Ianto knows John’s right. There are a lot of ifs in there, but he isn’t wrong. Ianto shivers, and holds the folds of his coat closer to his body. Ianto isn’t in charge of the cryo-freezing chambers, but they don’t currently have a doctor who is. Someone has to look after them, try to maintain them. And if that person wasn’t trained, then they could easily make an error, couldn’t they? And Jack might forgive them, in time. And even if the person was never forgiven, something like this, a hard decision - really, it’s just disposing of a rabid dog, justice for Tosh, for Owen, but still murder - well, that might be something somebody did so that the person he loved would know he’d never have to face it. That might be something worthwhile, even if the person paid for it. Even if he regretted the consequences.
Ianto shakes his head. He’s going in circles with his metaphors, his prevarications. It’s actually pretty simple.
He looks up at John, leaning casually, taut as a wire. John’s mouth is pulled down, sombre, frowning. Ianto is sure he is the same. They’ve chased all over the world for the most important man in their lives.
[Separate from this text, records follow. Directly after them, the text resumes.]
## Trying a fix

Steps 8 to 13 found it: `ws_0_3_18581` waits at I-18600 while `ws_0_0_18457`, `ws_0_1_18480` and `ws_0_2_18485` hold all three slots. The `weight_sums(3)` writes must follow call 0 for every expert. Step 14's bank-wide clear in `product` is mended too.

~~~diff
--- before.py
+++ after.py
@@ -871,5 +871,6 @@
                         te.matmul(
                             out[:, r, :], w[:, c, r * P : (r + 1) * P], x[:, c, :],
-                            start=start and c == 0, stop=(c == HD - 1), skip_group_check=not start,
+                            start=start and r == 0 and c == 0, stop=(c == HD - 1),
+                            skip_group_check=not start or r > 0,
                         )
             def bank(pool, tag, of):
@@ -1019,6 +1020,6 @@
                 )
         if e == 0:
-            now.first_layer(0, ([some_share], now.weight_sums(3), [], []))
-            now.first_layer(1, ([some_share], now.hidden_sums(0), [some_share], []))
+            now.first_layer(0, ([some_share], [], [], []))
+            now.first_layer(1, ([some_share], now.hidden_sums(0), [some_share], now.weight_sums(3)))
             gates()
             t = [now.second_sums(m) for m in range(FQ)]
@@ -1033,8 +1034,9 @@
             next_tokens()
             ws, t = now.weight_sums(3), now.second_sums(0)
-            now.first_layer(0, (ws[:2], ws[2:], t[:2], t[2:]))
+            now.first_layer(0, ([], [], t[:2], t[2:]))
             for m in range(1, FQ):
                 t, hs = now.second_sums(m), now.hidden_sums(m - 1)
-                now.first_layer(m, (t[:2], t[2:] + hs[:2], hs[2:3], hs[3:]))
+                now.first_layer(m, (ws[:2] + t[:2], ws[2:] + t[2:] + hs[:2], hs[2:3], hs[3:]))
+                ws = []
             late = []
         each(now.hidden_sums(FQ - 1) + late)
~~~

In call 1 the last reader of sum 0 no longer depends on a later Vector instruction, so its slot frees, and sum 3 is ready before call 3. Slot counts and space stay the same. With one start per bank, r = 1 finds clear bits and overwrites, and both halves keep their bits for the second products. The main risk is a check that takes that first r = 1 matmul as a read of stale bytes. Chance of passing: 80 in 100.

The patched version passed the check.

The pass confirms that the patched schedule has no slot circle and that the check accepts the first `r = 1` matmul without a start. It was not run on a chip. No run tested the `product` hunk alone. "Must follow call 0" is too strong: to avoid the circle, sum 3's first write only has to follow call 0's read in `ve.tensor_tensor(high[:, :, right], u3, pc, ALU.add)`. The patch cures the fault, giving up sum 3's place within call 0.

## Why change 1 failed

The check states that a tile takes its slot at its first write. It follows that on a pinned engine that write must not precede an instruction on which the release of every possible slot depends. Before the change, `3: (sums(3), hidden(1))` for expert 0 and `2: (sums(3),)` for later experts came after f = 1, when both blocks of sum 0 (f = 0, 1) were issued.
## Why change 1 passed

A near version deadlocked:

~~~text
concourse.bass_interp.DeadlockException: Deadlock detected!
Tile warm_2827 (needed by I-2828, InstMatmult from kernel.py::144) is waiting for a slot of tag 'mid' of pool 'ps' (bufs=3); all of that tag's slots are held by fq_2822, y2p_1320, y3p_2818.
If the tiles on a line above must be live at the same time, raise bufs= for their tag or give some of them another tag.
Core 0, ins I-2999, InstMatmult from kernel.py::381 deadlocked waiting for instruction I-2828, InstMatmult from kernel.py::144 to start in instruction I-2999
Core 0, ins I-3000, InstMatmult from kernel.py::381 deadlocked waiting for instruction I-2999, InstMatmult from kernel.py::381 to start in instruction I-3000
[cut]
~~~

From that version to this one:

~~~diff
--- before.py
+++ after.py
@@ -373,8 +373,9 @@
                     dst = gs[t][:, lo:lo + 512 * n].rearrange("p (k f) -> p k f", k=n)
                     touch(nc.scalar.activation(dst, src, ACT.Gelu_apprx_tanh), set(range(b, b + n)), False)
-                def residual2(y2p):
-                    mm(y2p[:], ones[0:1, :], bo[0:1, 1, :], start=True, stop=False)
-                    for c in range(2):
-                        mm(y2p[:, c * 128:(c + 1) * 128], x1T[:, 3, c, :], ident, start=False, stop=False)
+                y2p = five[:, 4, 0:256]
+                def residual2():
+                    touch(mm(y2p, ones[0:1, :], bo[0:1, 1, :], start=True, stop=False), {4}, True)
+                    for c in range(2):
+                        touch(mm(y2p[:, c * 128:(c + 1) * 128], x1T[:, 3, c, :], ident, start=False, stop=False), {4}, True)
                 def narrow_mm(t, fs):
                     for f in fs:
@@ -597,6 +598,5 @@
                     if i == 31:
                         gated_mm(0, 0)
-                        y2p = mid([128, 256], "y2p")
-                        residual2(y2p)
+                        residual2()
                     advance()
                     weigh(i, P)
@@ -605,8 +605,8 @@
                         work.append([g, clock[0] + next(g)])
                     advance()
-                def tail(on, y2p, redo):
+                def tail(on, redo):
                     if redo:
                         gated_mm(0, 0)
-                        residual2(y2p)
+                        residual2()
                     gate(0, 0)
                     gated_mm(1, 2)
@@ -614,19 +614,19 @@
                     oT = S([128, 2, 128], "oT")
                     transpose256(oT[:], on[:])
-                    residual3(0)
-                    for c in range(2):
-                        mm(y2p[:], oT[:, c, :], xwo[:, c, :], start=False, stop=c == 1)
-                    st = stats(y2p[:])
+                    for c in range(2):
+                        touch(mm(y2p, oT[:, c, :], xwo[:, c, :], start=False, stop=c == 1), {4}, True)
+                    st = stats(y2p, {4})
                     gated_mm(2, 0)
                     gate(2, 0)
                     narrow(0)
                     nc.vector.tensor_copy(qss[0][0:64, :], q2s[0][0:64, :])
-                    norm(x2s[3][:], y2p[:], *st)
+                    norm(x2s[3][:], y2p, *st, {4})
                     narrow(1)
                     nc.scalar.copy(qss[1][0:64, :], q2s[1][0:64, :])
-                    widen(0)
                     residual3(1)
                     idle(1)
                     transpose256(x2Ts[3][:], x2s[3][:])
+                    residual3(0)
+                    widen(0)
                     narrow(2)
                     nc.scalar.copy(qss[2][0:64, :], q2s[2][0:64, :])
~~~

In the end, this is such a little thing.
“Yes,” says Ianto, and nods his head. “Trust me.”
It’s funny, but somehow Ianto thinks that John does.
***
Epilogue
“You’re awake,” says Ianto, and smoothes the hair back from Jack’s brow.
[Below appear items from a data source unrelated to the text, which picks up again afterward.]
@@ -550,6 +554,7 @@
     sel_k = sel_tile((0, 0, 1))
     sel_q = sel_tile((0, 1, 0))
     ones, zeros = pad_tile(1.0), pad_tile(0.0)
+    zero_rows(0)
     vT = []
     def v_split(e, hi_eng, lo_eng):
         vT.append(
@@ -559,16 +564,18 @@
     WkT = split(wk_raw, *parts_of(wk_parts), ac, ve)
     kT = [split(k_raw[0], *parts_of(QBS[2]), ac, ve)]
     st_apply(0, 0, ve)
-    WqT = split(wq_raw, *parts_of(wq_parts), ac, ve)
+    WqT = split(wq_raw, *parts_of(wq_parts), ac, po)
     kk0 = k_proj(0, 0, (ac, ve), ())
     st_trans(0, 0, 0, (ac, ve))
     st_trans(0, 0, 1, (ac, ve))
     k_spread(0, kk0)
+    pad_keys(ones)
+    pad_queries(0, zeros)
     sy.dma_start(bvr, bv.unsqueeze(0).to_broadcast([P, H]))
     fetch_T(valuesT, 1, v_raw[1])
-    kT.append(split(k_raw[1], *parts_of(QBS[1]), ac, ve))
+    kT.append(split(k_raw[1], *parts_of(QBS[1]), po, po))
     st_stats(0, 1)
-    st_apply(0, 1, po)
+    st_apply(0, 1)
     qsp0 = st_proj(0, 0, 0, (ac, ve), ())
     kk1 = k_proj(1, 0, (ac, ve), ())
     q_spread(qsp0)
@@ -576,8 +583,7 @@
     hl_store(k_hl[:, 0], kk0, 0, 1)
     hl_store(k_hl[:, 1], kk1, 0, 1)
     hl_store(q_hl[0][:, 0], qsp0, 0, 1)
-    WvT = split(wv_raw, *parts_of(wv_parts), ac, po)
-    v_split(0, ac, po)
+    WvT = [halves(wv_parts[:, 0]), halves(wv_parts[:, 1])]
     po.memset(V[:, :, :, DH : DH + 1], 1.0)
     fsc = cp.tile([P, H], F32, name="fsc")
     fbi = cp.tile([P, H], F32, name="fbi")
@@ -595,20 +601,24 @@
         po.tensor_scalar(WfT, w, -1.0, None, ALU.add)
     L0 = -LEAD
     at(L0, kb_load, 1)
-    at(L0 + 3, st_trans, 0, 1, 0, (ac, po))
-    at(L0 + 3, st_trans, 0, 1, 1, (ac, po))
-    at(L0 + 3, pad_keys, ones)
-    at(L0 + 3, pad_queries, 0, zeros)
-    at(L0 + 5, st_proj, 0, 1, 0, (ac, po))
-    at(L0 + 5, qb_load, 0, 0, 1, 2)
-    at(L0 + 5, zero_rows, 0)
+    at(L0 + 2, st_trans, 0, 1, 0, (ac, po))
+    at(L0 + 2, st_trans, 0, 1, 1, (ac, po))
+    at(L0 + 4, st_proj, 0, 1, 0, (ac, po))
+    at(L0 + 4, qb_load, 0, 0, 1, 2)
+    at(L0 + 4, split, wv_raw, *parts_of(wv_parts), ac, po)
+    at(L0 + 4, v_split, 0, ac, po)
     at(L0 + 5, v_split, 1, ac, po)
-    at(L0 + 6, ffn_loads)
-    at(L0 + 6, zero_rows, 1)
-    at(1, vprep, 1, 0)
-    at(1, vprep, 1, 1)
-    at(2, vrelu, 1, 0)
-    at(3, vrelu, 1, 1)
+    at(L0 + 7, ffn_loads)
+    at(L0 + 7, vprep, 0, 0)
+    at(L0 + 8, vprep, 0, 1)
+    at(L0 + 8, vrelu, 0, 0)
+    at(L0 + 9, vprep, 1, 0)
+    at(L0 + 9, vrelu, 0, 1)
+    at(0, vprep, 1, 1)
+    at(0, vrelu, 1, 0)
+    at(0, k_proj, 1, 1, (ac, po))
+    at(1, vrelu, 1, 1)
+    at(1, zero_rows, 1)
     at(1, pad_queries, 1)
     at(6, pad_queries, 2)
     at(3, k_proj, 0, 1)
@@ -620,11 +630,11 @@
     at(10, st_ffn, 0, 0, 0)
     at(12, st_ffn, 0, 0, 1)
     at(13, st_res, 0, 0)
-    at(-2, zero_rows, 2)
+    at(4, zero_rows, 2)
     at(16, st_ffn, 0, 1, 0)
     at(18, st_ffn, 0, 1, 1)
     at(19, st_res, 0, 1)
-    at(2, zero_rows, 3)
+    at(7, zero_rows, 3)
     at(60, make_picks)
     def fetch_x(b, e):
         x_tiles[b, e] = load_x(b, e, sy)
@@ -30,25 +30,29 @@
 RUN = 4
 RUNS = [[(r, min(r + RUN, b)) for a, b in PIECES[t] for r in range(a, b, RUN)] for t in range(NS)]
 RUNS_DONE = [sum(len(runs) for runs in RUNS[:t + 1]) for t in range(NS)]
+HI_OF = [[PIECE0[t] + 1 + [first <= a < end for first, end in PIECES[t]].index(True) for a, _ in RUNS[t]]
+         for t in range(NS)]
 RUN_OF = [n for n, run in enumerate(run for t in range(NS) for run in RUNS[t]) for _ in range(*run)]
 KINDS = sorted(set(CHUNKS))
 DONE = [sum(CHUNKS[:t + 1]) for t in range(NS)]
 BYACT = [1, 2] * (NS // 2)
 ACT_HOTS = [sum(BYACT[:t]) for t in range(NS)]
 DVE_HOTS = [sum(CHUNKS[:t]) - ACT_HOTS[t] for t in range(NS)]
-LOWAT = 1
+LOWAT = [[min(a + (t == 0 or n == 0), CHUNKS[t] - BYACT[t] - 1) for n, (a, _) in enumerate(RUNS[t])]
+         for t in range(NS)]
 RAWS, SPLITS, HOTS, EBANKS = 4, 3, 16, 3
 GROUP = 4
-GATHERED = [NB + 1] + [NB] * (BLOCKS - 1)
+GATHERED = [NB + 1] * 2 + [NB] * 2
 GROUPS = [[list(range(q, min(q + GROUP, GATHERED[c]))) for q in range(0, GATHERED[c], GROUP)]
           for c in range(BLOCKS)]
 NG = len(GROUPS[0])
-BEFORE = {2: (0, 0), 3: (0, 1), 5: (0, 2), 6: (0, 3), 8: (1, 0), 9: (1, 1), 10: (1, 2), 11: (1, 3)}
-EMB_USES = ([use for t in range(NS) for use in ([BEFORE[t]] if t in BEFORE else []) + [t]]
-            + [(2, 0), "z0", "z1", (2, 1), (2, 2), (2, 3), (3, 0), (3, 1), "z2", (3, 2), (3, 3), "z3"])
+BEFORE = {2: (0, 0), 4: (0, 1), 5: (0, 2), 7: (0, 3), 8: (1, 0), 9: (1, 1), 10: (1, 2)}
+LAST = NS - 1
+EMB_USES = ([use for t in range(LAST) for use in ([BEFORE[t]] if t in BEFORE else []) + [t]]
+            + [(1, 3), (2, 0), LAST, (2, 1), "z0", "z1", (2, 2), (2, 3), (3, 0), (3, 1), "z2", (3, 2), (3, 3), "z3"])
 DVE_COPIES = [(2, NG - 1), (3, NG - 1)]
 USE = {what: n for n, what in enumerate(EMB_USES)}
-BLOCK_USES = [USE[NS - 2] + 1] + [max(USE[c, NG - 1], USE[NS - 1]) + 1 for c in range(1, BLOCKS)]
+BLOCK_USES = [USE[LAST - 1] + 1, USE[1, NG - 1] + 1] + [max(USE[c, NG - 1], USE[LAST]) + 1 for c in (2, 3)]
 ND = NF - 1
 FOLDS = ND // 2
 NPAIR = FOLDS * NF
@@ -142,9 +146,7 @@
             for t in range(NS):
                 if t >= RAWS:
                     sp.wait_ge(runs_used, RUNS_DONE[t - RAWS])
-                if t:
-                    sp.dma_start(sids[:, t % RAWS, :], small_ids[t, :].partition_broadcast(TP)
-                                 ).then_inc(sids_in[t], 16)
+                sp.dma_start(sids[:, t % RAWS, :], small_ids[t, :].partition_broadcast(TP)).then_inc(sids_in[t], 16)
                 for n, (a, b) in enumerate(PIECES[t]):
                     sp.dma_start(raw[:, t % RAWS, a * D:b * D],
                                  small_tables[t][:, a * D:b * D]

It’s not something to be proud of, not really, but Ianto’s glad that this time, at least, he’s the one holding Jack’s hand. He’ll call Gwen, in just a minute, in just a little while. She’s pottering, checking the Rift, filing reports, whatever. She won’t begrudge him this.
Jack’s finally gasped into life, after days, but Ianto can’t blame him. There’s been a lot to fix. But it’s not like the time with Abaddon - they’ve been able to see the healing going on slowly, as Jack’s body knits itself back together. It’s been a hopeful process, really.
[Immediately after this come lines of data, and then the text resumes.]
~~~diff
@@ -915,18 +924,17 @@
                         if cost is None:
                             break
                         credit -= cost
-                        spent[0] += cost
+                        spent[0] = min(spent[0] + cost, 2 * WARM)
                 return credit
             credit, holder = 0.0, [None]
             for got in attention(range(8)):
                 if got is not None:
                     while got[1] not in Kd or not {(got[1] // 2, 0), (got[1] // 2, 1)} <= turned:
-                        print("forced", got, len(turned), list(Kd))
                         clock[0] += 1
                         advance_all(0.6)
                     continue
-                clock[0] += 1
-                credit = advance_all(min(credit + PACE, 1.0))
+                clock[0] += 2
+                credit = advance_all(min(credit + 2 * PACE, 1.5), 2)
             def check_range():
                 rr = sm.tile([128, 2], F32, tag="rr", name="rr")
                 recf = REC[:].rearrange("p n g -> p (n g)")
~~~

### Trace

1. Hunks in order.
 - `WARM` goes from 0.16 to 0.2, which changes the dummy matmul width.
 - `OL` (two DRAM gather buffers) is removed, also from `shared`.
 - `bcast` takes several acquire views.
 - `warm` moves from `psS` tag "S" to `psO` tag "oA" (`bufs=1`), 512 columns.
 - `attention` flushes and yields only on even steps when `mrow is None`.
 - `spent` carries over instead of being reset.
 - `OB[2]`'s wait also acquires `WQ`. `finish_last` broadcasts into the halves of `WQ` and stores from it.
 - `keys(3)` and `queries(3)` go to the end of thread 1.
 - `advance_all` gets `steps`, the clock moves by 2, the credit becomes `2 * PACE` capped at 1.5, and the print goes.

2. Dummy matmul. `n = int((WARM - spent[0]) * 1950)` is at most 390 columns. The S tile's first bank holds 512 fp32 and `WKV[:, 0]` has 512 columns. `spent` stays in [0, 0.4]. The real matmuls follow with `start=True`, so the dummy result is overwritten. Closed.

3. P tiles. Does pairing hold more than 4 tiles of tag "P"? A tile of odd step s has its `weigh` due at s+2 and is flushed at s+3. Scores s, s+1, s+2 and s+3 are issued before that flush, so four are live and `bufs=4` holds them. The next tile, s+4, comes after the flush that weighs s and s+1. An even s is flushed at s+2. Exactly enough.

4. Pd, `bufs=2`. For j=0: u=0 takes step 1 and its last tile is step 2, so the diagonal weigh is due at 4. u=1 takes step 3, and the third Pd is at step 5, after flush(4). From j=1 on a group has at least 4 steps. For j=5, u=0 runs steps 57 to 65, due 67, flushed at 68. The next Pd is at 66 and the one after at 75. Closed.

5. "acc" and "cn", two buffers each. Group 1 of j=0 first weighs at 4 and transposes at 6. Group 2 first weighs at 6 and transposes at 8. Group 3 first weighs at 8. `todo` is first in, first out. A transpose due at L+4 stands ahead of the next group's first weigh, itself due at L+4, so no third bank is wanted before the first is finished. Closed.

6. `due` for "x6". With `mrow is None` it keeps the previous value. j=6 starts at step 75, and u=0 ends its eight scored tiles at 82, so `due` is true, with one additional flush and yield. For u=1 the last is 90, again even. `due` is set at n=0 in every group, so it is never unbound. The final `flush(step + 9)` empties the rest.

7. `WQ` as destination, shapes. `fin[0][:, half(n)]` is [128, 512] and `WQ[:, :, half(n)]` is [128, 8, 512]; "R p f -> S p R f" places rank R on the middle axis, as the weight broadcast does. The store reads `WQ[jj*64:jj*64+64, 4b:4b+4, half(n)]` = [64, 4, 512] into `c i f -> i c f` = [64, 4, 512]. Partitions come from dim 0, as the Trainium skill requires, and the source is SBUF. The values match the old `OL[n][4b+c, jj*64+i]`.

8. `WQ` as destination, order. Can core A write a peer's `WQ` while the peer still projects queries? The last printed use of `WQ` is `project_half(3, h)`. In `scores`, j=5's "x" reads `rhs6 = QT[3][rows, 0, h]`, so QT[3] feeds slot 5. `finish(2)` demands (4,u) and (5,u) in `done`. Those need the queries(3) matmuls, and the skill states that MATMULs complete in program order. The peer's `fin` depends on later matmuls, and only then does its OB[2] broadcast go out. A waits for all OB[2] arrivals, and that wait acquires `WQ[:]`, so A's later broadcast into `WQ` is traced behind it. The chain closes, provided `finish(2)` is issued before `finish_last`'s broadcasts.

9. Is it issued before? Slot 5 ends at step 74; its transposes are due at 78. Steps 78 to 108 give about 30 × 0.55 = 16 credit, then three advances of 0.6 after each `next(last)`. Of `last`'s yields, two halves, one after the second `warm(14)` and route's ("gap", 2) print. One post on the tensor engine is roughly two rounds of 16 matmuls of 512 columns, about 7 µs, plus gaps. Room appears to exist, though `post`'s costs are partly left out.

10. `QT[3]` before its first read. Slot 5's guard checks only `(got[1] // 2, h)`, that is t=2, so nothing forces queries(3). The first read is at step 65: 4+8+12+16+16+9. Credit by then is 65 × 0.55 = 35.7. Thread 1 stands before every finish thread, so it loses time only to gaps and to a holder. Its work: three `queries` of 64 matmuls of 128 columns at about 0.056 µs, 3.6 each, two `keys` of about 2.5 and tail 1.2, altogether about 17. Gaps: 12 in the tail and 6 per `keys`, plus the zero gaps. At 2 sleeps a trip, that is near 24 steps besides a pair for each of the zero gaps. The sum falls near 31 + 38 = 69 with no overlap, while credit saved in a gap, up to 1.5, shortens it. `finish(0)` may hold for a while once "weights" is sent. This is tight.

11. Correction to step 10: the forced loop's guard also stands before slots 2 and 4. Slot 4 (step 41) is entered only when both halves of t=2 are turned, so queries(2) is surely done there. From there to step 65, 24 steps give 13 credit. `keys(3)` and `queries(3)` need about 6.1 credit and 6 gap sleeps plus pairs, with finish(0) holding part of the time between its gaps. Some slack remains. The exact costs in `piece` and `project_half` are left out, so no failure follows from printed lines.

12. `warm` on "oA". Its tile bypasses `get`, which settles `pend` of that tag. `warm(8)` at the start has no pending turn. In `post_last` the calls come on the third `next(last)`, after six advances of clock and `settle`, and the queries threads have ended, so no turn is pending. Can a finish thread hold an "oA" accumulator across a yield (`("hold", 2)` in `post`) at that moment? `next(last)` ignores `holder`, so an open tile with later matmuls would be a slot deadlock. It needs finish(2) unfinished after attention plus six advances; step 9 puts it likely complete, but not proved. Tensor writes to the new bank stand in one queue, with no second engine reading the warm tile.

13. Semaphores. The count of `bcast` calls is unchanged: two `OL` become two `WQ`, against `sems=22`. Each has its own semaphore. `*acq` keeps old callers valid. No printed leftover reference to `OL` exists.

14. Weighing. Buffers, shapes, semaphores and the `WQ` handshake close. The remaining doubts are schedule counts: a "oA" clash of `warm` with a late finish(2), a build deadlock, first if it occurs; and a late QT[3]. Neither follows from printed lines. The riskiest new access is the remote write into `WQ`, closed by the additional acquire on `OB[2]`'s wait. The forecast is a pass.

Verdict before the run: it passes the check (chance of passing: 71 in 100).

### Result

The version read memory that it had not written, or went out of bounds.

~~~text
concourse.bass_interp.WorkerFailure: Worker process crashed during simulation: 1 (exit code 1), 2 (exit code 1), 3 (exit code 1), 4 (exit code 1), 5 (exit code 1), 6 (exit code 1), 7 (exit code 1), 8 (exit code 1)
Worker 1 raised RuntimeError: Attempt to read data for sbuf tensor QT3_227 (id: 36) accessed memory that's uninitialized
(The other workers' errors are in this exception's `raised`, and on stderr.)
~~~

Jack blinks at him, from the cocoon of blankets they’ve wrapped around him, and Ianto’s heart stutters a little, as Jack asks, “How long was I out?”
“Four days, from when the healing process was begun, several more before that to collect the pieces,” says Ianto.
“Do I even want to know?” asks Jack, with a lift of his eyebrows.
“Not really,” Ianto says, smiling, because some of it was hilarious, after all. “You should be grateful we found the last piece though.”
He waggles his eyebrows suggestively and Jack breaks into a huge grin. “Oh, really! Would I have been singing with the girls?”
“I’m sure you’d have enjoyed it. Count yourself lucky that blowfish are apparently a vegetarian species - there was something in the myth about being nibbled by fishes.”
Jack laughs, a rusty sound, but Ianto thinks it’s the best thing he’s heard in days. But then he finds himself saying, almost without volition, “John helped us.”
He watches Jack’s face cloud, as he frowns. He finds it in himself to mourn that, to want Jack to meet the John he travelled with. He wants him to forgive John. Jack forgave Ianto, after all. Once.
“Never mind,” Ianto says, his voice rough.
And he bends down to welcome Jack home, kissing him hungrily, sliding his tongue into Jack’s eagerly opening mouth. Jack tastes of river water, of cool damp places, but Ianto doesn’t care. Jack will warm up soon enough, will smell again of spices, and exotic worlds, and alien bazaars. If he’s lucky, Ianto might even show him the photo Gwen took on her camera phone, of Ianto as he might have been, of Ianto looking like a Time Agent, if they’d ever recruited from a backwater like Earth.
It’ll make Jack laugh, Ianto knows. That’s all that really matters.